Wednesday’s Independent broke the ‘arms-for-dictators‘ splash, revealing the embarrassing story of our government approving arms sales to 25 out of 27 of the countries on its human rights blacklist.

Sri Lanka, China, Belarus and Zimbabwe received weapons, along with Russia and the West’s arch-nemesis in the Middle East, Iran. Most of the £12bn cache was sold to Israel, although it was almost entirely cryptography and software.

Whilst news, this story isn’t new. Recently I wrote about David Cameron’s propensityto jet off with arms dealers, seemingly selecting his destinations based on who had the worst human rights records. Kazakhstan and Saudi Arabia are just two dictatorships he has helped arm, whilst demonstrators in the Arab Spring where repressed with British tear gas,and demolition charges sold to Bahrain and Egypt.

Labour have nothing to be smug about on arms and human rights. After Thatcher and Major had armed the genocidal General Suharto, New Labour continued being his major weapons supplier. Bashar al-Assad’s Syrian regime, potentially the next target of that awful phrase ‘humanitarian intervention’, was invited to an arms fair, whilst David Miliband had to confess British weapons were used on Palestinians in the 2008-9 Gaza massacre.

Douglas Alexander last year wrote in The Guardian that Labour would get tough on arms exports, but given he didn’t even mention Israel, and since recently gave a hawkish speech for the Labour Friends of Israel, there is nothing to suggest he won’t repeat David Miliband’s error.

The terrible excesses of the arms trade will continue until the power to decide who does and does not get British arms is taken out of the hands of politicians, who are liable to lobbying and corporate manipulation, as the Sherard Cowper-Coles and BAE affair exemplified so well.

We need some kind of extra-parliamentary judicial body, either the UK Supreme Court or a new human rights and humanitarian law court, to scrutinise the arms industry.

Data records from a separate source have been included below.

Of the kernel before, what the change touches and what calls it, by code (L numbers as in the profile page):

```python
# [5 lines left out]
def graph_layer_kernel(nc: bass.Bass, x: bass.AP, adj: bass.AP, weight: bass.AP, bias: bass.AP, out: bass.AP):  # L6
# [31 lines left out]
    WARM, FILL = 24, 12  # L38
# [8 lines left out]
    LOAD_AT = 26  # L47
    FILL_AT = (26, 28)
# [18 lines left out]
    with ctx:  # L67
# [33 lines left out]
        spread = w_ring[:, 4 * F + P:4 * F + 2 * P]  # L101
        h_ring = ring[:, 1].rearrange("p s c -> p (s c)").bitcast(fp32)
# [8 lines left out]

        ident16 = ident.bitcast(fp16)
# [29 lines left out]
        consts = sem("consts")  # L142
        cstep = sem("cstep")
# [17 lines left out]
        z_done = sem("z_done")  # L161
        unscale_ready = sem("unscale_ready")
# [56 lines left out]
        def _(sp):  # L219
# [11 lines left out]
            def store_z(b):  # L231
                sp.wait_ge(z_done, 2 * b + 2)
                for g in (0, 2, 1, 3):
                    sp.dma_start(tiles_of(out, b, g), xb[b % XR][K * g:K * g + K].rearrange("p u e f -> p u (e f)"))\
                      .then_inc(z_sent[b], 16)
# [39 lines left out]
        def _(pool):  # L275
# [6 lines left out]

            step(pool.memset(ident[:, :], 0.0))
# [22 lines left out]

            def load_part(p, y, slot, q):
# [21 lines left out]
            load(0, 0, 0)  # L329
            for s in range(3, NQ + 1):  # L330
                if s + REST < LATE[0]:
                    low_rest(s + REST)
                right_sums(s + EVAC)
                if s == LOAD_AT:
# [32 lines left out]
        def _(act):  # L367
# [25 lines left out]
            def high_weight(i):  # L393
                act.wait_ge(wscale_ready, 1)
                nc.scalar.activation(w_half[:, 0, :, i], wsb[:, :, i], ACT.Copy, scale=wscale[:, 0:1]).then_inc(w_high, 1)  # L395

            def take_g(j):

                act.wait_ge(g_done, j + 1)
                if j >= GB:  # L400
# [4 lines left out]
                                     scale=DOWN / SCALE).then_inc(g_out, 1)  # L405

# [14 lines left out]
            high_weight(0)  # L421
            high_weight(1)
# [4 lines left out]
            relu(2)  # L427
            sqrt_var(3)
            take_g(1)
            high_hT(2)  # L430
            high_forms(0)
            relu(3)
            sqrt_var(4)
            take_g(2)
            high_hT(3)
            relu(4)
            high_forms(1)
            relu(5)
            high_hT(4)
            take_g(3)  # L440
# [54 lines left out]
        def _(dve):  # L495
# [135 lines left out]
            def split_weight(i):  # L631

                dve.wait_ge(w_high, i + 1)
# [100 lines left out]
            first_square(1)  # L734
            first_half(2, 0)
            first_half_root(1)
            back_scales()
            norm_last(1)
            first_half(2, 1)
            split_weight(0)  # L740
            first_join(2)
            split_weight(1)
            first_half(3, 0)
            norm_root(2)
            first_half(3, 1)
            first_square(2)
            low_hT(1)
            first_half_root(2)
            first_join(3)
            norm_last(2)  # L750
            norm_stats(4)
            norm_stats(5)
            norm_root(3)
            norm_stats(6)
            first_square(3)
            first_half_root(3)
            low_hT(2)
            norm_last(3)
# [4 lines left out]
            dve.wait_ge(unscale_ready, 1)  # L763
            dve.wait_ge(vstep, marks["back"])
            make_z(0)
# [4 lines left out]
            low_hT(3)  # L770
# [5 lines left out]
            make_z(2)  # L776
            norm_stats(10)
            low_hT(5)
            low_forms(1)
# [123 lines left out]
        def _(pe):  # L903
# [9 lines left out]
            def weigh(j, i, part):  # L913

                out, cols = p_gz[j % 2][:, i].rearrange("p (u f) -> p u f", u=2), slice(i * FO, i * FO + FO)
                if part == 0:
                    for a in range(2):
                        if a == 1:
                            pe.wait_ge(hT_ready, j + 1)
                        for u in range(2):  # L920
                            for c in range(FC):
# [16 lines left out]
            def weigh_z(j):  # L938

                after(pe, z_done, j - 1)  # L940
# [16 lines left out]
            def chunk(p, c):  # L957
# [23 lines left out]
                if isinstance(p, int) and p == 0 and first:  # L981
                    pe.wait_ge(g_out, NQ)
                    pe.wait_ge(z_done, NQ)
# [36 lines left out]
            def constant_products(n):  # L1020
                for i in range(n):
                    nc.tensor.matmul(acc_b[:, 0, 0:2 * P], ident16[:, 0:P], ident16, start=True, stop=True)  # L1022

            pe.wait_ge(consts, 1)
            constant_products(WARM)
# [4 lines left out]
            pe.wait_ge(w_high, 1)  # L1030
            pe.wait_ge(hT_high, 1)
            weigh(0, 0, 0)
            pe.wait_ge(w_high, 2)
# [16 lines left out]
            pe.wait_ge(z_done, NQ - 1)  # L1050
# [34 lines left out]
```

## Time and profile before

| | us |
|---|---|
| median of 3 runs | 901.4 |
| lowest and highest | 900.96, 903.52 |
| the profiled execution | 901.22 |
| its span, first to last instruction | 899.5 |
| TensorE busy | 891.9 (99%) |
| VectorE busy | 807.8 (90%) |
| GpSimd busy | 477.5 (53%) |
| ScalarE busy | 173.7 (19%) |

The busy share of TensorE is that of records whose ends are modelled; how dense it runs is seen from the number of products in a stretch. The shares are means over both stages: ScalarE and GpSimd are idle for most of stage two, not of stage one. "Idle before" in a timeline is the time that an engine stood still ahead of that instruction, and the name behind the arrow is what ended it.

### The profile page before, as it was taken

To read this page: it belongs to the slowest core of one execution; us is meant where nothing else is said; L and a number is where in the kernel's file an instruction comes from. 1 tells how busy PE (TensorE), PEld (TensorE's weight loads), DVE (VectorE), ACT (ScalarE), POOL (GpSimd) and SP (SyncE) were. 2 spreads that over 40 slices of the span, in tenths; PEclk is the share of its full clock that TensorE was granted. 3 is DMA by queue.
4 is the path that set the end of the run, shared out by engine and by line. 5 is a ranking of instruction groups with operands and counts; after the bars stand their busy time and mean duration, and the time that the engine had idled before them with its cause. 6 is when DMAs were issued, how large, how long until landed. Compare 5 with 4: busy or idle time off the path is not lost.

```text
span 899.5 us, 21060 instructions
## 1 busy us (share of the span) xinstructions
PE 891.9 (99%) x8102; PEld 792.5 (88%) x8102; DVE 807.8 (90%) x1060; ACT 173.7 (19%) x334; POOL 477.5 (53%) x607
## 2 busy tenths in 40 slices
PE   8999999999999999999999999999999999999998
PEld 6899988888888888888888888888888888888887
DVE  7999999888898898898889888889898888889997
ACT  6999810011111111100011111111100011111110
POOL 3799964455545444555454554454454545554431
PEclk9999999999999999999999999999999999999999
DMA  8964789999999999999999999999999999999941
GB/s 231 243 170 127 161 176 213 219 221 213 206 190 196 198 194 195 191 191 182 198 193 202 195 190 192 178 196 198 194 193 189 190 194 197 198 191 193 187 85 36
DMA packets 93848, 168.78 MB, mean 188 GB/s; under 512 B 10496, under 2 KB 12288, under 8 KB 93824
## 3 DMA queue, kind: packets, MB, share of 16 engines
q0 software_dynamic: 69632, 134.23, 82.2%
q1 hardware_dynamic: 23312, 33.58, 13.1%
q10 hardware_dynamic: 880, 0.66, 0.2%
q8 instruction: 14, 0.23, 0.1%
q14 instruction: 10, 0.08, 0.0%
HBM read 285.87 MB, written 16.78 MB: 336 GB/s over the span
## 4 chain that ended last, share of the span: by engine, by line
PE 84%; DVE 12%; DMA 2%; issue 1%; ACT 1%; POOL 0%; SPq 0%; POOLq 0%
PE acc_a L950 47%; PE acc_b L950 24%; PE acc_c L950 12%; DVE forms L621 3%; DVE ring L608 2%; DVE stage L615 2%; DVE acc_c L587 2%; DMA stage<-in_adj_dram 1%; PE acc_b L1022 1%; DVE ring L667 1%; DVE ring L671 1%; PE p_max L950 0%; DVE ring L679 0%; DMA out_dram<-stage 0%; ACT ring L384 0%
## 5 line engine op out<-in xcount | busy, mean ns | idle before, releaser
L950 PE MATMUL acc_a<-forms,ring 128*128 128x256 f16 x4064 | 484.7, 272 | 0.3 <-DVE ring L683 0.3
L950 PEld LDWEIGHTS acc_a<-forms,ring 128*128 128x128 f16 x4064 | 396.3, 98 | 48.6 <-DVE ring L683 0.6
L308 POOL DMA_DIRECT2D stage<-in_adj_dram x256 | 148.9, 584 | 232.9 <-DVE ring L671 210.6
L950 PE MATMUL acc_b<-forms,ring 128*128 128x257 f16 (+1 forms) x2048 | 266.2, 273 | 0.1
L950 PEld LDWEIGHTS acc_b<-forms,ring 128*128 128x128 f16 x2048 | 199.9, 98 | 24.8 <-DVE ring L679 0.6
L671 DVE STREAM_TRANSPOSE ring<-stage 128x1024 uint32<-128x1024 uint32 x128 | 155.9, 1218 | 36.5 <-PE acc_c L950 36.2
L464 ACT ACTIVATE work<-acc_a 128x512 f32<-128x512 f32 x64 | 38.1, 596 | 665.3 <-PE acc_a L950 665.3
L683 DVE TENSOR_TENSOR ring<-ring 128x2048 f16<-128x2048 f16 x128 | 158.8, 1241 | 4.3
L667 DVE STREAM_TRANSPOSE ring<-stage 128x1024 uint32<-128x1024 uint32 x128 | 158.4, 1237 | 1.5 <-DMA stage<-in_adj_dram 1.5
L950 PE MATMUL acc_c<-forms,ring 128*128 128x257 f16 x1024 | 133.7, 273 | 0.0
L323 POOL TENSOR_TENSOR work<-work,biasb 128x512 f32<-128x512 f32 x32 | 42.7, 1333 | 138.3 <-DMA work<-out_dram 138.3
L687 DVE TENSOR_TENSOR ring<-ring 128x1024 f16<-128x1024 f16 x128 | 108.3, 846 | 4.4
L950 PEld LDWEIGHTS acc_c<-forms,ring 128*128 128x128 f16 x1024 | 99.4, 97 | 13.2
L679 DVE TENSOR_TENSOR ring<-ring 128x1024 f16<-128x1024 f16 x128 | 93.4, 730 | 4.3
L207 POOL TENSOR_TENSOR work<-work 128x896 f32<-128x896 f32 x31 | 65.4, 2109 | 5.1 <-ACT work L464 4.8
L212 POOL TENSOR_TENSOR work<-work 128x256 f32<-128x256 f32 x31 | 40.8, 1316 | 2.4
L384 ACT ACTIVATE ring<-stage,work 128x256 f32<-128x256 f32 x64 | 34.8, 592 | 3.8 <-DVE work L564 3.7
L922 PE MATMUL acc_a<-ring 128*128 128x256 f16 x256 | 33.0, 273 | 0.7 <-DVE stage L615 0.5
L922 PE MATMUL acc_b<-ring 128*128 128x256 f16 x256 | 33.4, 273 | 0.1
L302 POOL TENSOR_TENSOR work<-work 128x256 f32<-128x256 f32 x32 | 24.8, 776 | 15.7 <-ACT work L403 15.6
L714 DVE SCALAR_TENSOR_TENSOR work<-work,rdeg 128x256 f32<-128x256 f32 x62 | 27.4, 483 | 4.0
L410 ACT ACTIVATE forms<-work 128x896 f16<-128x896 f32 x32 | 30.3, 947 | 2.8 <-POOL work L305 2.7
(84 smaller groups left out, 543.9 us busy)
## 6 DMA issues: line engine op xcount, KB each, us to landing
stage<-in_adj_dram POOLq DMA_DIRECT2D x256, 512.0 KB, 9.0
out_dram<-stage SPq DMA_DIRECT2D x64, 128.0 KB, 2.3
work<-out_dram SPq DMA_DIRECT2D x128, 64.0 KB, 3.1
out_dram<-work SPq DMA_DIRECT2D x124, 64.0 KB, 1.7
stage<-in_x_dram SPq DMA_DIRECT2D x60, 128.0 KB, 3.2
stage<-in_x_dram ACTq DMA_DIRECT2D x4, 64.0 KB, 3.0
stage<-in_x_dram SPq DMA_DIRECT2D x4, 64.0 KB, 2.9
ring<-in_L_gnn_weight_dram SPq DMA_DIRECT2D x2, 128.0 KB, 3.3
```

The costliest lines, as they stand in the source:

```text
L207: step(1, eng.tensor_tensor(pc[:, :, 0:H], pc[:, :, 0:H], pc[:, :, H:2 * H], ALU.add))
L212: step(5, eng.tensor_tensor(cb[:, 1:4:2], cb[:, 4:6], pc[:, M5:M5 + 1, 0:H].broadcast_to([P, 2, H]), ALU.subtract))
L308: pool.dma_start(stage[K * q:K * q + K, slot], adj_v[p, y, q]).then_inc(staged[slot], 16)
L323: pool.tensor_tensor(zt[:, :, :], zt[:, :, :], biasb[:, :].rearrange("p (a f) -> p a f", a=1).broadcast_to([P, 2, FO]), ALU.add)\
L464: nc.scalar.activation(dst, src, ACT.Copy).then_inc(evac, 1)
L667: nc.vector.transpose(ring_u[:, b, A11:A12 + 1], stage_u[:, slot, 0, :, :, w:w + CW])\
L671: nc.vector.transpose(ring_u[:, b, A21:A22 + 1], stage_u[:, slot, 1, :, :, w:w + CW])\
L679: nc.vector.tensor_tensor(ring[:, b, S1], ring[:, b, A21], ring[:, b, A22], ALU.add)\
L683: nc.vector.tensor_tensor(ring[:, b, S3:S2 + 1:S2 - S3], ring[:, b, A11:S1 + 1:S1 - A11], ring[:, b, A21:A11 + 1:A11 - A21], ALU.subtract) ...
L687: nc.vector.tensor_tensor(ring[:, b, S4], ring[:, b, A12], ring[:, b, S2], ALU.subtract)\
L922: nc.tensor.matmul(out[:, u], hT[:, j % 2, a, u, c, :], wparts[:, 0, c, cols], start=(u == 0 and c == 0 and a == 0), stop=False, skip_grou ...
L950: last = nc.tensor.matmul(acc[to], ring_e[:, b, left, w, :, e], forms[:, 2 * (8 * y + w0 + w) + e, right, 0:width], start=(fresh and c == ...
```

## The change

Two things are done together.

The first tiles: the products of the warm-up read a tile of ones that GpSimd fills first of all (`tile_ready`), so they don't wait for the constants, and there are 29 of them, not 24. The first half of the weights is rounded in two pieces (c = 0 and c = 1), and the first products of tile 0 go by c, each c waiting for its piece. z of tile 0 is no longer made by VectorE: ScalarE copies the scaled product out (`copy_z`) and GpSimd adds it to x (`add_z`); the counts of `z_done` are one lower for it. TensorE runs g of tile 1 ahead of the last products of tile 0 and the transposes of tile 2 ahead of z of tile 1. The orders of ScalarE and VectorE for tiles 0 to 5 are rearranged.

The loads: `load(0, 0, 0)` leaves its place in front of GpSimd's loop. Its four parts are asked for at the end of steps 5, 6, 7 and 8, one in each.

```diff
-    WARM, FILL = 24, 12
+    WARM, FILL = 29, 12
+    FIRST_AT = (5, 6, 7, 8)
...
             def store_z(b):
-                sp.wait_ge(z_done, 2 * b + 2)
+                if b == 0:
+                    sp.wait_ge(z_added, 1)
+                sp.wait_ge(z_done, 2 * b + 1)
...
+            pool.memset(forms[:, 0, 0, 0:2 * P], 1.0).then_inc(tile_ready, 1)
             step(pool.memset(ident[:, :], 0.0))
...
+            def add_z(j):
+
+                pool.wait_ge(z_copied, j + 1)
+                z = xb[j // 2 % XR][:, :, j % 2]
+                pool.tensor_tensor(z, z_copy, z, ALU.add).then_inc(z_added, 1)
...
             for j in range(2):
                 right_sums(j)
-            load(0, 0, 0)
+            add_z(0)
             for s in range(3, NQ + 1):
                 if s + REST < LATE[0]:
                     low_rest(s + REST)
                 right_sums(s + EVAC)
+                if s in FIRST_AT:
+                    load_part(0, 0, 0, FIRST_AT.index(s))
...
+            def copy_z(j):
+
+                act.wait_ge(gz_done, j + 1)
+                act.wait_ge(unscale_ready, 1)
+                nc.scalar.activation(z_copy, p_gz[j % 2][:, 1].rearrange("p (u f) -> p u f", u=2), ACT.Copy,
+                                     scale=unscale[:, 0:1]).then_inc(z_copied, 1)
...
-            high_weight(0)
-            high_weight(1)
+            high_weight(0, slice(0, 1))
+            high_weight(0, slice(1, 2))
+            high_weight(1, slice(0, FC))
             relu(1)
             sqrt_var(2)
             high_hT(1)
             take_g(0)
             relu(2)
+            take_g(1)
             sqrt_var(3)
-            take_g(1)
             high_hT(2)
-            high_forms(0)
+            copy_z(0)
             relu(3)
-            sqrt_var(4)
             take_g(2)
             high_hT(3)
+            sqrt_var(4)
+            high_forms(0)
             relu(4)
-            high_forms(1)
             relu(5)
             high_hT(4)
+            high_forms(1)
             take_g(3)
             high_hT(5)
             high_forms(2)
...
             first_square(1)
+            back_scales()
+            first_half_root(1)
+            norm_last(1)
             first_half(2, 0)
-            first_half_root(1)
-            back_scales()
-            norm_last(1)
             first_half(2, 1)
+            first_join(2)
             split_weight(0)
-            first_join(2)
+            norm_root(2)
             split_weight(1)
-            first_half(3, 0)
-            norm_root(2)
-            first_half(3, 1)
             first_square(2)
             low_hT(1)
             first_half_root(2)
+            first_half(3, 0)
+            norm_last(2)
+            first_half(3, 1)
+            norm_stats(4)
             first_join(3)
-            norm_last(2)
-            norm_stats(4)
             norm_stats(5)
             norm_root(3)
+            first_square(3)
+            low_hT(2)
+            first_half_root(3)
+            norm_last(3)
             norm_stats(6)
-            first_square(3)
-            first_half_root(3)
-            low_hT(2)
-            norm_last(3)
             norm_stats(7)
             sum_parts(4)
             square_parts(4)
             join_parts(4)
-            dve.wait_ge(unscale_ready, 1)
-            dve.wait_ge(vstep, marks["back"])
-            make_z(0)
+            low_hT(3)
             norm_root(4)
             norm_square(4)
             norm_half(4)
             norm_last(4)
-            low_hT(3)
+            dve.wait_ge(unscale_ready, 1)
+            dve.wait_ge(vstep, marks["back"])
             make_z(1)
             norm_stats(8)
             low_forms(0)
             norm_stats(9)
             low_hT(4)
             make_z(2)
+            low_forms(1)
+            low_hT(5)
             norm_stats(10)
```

Where weapons are sold with the foreknowledge that they will be used for crimes, which at the moment means business as usual for the arms trade, judges, not politicians, should adjudicate.

We should treat corporate complicity in international law violations, war crimes and human rights abuses for what it really is: criminal behaviour.

Politicians who approve the licenses should be drawn in too. I doubt we would see Cameron flying around the Middle East selling weapons to dictators if he knew he would face a judge’s wrath, or even an arrest warrant, when he got back.

This policy requires a prime minister of some vision and certainly a little courage, but their legacy could be the first genuinely progressive foreign policy of this once imperial nation.